Thanks, that clarifies the kind of problem you're thinking about. I think the primary difficulty of this argument is that I am viewing this as a yes/no proposition about whether to include a RAM wipe in the startup. It's not really an all-or-nothing issue, just it seemed initially phrased as one to me, and that reading felt dangerous to me. I'd like to clarify my priorities here:tokumaru wrote:I'm not opposed to clearing the RAM as an extra safety measure on your release build, but during development, it may give you the false sense of security that your modules are robust when they're actually not, if they neglect to initialize something that just happens to work if it starts out as 0, but fails with other values and you won't know it until you happen to re-run that module after that variable was left in a "bad" state.
Overall what I am adamantly opposed to is not setting RAM to a consistent state at startup on deployed code.
Whether or not you think it's safe to assume something is still 0 from the RAM wipe, that's a different issue. I think it's perfectly practical to do this carefully, but I can see how that can be a problem if you code in way that makes that error prone. If you want to initialize to $FF or $55 or change it infrequently during development to try and probe for accidental assumptions, I think that's a perfectly fine practice. Any consistent RAM state is fine for deployment, it doesn't have to be 0. I just happen to find 0 useful, but it's not what's important to me here at all.
I don't think randomizing it all the time while developing is the best way to approach that problem, though, because I think you should spend as much development time as you can testing with something as close to the deployment version as you can manage. So, from the premise that you must deploy this way, I think you should normally test this way too.
(Occasional smoke test sessions where you temporarily turn some part of the engine upside down and see if it still works are great to do, though.)
If you'll permit me to have a "koitsu" moment (please forgive me koitsu) I'd like to offer that the reason I have these priorities comes from my own personal experiences.
What I'm worried about is the "works on my machine" problem.
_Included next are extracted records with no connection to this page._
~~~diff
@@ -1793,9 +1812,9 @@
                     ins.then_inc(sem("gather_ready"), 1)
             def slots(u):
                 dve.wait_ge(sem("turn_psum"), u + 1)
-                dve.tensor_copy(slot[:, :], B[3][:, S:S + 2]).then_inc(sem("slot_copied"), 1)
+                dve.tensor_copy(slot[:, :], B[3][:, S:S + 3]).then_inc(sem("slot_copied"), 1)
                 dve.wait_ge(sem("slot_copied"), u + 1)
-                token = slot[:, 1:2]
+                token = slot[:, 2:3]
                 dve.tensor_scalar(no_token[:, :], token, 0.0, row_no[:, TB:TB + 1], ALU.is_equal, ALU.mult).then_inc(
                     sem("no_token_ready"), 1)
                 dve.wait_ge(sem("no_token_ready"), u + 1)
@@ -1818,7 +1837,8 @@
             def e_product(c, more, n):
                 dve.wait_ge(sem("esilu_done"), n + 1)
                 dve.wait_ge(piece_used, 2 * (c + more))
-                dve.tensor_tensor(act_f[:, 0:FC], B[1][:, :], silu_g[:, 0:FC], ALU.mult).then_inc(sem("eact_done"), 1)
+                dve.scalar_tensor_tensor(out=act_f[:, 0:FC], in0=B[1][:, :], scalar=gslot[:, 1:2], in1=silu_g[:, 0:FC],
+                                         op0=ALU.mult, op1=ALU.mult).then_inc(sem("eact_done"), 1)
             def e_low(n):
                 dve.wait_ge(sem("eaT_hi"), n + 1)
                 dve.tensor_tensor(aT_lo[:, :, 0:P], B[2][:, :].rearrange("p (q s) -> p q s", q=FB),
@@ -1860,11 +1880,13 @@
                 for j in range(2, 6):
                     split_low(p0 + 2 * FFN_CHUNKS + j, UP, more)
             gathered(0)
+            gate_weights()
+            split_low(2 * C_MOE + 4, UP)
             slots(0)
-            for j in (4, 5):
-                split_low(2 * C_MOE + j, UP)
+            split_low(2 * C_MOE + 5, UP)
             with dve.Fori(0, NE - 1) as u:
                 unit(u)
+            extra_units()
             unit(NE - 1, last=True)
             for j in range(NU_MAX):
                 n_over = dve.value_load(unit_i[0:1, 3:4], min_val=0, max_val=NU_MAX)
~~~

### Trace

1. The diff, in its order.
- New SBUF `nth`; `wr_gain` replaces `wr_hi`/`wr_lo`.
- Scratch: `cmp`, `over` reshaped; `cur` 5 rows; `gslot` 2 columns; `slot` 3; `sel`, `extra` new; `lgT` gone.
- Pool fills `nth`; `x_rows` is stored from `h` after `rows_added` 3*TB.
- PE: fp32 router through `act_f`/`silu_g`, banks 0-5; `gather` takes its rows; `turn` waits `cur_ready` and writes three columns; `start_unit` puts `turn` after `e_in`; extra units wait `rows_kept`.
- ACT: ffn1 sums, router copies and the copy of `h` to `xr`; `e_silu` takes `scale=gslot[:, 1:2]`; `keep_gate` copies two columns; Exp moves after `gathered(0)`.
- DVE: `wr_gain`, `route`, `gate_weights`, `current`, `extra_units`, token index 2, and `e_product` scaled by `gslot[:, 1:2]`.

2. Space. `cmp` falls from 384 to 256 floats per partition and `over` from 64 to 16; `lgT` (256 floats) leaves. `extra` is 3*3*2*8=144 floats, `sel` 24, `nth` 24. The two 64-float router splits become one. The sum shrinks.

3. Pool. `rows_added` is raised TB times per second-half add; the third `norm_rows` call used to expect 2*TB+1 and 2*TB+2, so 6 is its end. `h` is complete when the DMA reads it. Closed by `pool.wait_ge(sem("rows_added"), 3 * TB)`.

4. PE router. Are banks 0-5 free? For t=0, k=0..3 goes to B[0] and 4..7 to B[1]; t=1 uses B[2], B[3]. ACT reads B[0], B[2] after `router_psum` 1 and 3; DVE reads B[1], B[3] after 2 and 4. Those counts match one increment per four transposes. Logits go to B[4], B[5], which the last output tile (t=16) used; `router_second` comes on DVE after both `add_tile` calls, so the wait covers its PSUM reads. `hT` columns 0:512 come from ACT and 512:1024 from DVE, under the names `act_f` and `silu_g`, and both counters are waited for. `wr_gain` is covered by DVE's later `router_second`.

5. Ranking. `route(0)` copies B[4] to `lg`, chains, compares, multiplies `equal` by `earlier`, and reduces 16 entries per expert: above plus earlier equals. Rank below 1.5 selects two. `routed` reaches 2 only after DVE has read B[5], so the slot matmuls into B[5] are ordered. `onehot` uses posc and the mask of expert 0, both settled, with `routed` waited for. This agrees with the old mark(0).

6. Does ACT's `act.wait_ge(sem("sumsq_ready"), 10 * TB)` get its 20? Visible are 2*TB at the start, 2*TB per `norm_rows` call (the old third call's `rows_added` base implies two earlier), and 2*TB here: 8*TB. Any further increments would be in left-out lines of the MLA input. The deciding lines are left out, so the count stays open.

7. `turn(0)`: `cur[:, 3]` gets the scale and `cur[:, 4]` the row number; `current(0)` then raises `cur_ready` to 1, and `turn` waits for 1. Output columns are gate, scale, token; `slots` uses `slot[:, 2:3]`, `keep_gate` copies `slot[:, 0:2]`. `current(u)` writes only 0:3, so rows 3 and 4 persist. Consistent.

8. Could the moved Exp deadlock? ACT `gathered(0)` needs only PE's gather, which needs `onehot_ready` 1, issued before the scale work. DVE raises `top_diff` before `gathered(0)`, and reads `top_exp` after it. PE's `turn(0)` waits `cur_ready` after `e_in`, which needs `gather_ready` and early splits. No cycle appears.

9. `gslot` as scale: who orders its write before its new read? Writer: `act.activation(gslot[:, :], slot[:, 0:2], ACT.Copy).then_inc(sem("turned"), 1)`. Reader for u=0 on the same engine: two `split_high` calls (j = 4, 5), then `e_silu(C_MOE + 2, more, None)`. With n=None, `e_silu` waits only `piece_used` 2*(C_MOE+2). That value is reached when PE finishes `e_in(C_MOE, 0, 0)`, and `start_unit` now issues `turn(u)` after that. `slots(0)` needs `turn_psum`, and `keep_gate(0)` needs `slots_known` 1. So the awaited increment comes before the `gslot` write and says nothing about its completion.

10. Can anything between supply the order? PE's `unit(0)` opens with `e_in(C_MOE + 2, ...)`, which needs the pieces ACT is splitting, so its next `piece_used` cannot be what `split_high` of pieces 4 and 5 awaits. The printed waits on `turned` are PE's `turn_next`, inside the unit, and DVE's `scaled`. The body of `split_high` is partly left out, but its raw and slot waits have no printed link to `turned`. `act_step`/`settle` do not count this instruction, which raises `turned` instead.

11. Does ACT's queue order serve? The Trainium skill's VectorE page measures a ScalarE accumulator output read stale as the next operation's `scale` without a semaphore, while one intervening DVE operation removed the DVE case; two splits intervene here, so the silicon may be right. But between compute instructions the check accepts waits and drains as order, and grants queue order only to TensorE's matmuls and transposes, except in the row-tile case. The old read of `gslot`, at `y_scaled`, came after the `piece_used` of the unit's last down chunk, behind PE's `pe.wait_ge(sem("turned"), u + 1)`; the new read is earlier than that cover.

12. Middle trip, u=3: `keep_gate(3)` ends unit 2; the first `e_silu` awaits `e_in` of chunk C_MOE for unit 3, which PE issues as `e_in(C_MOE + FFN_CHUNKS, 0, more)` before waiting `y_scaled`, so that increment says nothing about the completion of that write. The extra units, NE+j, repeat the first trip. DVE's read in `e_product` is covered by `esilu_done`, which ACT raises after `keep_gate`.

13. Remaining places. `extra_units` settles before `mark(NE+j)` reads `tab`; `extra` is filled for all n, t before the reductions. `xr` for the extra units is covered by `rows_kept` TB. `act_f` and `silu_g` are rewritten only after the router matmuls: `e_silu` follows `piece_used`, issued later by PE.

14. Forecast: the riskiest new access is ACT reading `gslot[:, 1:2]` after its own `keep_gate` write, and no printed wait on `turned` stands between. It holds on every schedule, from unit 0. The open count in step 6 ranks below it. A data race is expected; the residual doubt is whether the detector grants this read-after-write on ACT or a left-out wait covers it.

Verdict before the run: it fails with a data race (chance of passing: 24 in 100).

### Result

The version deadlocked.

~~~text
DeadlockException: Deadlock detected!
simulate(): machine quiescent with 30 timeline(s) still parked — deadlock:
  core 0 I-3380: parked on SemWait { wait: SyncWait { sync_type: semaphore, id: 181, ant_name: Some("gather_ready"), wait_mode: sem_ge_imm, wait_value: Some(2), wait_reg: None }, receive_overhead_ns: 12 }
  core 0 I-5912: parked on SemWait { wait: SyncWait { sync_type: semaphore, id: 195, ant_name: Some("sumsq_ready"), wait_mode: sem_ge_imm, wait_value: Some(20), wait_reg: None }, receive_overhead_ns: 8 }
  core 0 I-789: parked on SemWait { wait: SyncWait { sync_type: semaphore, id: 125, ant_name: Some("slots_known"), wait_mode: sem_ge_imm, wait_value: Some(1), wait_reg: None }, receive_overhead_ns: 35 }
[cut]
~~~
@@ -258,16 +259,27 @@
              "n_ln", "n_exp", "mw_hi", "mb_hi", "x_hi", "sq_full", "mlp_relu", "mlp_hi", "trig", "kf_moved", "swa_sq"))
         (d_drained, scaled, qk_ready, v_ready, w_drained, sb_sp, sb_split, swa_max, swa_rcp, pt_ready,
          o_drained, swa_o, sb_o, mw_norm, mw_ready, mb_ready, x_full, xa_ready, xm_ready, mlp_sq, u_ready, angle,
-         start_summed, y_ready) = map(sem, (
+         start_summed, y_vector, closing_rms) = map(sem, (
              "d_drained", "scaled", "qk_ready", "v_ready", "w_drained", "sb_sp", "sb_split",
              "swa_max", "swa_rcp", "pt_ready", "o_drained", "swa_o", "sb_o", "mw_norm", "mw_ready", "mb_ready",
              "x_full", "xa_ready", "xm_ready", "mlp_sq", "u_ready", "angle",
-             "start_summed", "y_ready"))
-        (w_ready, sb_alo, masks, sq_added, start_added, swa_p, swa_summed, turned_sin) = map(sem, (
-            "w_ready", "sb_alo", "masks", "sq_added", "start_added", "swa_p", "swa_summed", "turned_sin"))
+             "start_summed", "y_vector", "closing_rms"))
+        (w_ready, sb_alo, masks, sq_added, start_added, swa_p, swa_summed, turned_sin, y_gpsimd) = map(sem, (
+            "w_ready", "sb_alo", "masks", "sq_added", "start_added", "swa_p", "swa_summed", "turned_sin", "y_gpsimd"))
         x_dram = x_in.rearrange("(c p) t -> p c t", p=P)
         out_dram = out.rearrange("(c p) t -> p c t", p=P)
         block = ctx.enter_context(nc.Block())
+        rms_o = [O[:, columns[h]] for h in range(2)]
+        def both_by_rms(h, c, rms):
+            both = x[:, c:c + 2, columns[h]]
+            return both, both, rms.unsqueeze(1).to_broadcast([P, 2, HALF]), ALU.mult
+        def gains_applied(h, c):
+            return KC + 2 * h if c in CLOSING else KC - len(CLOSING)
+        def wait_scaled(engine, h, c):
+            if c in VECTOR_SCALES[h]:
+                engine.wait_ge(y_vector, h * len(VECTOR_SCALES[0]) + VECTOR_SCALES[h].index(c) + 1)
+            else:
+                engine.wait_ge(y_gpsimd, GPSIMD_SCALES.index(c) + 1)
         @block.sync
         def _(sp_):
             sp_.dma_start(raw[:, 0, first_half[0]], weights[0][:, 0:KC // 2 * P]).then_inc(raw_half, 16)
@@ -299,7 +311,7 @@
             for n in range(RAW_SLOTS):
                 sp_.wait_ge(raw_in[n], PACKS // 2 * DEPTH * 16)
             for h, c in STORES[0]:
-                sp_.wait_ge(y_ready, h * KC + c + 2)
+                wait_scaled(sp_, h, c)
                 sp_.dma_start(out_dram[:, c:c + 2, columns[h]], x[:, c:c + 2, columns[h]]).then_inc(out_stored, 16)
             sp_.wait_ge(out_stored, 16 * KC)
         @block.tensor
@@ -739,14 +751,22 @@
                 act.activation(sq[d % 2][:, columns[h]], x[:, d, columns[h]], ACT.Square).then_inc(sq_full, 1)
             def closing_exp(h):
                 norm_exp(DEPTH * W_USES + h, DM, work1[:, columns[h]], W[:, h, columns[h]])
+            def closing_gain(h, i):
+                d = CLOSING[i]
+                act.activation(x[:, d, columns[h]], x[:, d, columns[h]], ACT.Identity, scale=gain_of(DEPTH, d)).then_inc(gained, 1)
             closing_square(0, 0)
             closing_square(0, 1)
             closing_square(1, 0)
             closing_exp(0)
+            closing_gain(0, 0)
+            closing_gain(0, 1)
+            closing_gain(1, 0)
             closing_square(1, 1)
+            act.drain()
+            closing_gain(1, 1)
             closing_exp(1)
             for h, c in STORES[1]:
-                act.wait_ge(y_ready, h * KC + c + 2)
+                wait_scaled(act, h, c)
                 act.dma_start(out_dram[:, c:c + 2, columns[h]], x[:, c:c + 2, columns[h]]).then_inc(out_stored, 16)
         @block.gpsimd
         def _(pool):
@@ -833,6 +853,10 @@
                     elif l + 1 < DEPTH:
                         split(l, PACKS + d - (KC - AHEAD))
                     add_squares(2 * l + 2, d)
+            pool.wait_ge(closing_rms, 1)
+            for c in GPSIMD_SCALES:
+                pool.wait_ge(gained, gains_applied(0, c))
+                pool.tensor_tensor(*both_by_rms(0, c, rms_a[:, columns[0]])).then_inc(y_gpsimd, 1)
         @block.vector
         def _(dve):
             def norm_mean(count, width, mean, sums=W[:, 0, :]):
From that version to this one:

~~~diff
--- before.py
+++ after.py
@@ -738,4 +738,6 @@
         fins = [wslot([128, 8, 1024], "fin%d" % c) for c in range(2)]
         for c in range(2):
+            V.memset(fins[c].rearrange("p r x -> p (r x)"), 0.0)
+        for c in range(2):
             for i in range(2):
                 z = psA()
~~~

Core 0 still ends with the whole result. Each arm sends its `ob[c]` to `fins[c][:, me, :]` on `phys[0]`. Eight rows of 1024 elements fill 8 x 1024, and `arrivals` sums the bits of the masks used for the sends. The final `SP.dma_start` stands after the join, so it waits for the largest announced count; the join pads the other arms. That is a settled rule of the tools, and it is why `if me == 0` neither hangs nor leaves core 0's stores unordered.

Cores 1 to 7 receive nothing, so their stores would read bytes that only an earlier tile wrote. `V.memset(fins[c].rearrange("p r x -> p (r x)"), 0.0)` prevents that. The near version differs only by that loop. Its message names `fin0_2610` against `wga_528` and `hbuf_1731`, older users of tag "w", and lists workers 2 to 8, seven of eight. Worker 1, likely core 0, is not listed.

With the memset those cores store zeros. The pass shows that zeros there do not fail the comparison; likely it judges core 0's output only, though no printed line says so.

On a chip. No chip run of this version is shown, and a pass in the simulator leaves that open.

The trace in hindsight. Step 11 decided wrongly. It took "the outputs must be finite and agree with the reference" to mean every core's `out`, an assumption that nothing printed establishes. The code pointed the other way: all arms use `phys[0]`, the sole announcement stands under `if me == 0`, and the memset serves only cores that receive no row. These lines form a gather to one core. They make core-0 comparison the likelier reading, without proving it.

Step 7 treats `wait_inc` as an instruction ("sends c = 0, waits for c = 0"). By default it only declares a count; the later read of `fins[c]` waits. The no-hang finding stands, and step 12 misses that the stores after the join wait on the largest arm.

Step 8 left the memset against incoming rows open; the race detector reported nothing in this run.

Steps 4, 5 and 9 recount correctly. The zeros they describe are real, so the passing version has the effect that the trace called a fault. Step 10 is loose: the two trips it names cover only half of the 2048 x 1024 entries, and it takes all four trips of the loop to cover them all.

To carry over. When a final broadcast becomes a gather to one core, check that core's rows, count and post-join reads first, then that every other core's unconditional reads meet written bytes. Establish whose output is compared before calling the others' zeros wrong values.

If you don't initialize all of RAM, you'll now have a different startup environment on different emulators, on different flash cartridges, even on the same type of flash cartridge with different directory structures, etc. Deploying such a project to the world is inviting a nightmare of unreproducible errors. When I release a program and send it out to hundreds or thousands or people, difference-of-environment problems are the most frequent and most difficult thing I find myself dealing with, so they're at the very top of my list in terms of priority. It's really my number one deal, and it's why I say I feel strongly about this.
Here's one recent example of such a failure in deployment, but I can think of several others off the top of my head just on the NES alone. I've spent hundreds or maybe thousands of hours on these kinds of problems when releasing software (as both professional and amateur, on every single platform I've release software on), and they still fill me with fear.
On the other hand, I wipe RAM in all my NES programs and I can't think of a single time I've accidentally assumed something would be 0 in the wrong place (or if I have, it's still latent and nobody's noticed yet). I don't think I tend to have a lot of code that isn't clearly part of startup or not. Even when coding something like a main menu, I often use JMP $FFFC to return to the title screen if I can, instead of trying to rely on any assumptions about state since reset.
So... that's where my perspective is coming from. For me the "assumed 0 by accident" has been a non-issue, and the other one dominates the worst parts of my professional life, so if I'm weighing one against the other, there's no question to me which is the important one.
Outside of the NES, uninitialized variables is a big problem, especially in a language like C or C++ where guarantees about the environment are quite outside the language. There are some good tools for this, though-- modern C++ compilers can do static analysis and give you warnings about a lot of this kind of mistake. For some tougher ones there's great tools like Valgrind. In general I've learned the habit of initializing at declaration whenever it's not trivial (and leave a good comment if I really do want to leave it initialize). I'd love to see an NES debugger with some valgrindesque capabilities, though you can do a lot already with FCEUX + lua.